Despite these challenges, Asia’s opportunities are significant. ASEAN trade reached more than US$3560.1 billion in 2023, with cross-border e-commerce surging. Real-time payments can be a key enabler to meet this demand thanks to reduced settlement risk, increased liquidity and faster commerce.

For SMBs and enterprises, they cut costs associated with traditional bank transfers or card fees. For consumers, they provide instant, low-cost access to funds, which in those markets with large unbanked populations.

Incentives and partnerships are key

Governments must work together through shared goals, strengthened incentives and common frameworks for digital payment adoption.

The ASEAN Payment Connectivity initiative seeks to link national systems underpinned by QR code standardisation, while Project Nexus represents a technical pathway to make this a reality. This approach reflects a broader recognition that payments is a network business.

Also Read: QR payments: Southeast Asia’s digital lifeline or just a stepping stone?

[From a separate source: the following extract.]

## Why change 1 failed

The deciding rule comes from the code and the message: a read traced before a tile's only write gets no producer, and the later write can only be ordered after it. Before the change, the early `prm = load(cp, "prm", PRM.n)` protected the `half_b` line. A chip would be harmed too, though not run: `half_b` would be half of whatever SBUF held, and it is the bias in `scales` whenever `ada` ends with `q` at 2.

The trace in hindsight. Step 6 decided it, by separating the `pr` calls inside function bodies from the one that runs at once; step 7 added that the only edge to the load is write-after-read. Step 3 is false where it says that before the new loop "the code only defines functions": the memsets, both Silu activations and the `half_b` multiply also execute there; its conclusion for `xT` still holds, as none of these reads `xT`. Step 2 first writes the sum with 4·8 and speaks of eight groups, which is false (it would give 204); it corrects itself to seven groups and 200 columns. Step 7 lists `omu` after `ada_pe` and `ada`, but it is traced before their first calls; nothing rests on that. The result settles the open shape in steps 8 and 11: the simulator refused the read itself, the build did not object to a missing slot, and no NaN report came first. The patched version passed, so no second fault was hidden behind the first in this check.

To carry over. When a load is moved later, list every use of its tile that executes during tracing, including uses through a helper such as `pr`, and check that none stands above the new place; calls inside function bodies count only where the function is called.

While governments are starting to set the direction, the rest of the ecosystem must step up to deliver scale and industrial collaboration will be critical. Proven cross-border providers bring compliance, security, technology and infrastructure expertise.

We’ve seen firsthand what a coordinated and unified regional approach can bring in tangible productivity and commercial benefits for merchants of scale. The combined ability to build and operate infrastructure at scale is critical for achieving the interoperability that Asia’s governments envision.

Partnerships between governments, local banks and providers will be the defining feature of this next stage. No single player can solve these challenges alone.

The path forward

Real-time payments are projected to grow rapidly across APAC in the next five years, supported by increasing digital literacy, cross-border e-commerce growth, stronger regulatory frameworks and government incentives.

The shared focus must now shift to increasing interoperability, both within markets and across borders. Without this, Asia risks replicating fragmentation on a larger scale.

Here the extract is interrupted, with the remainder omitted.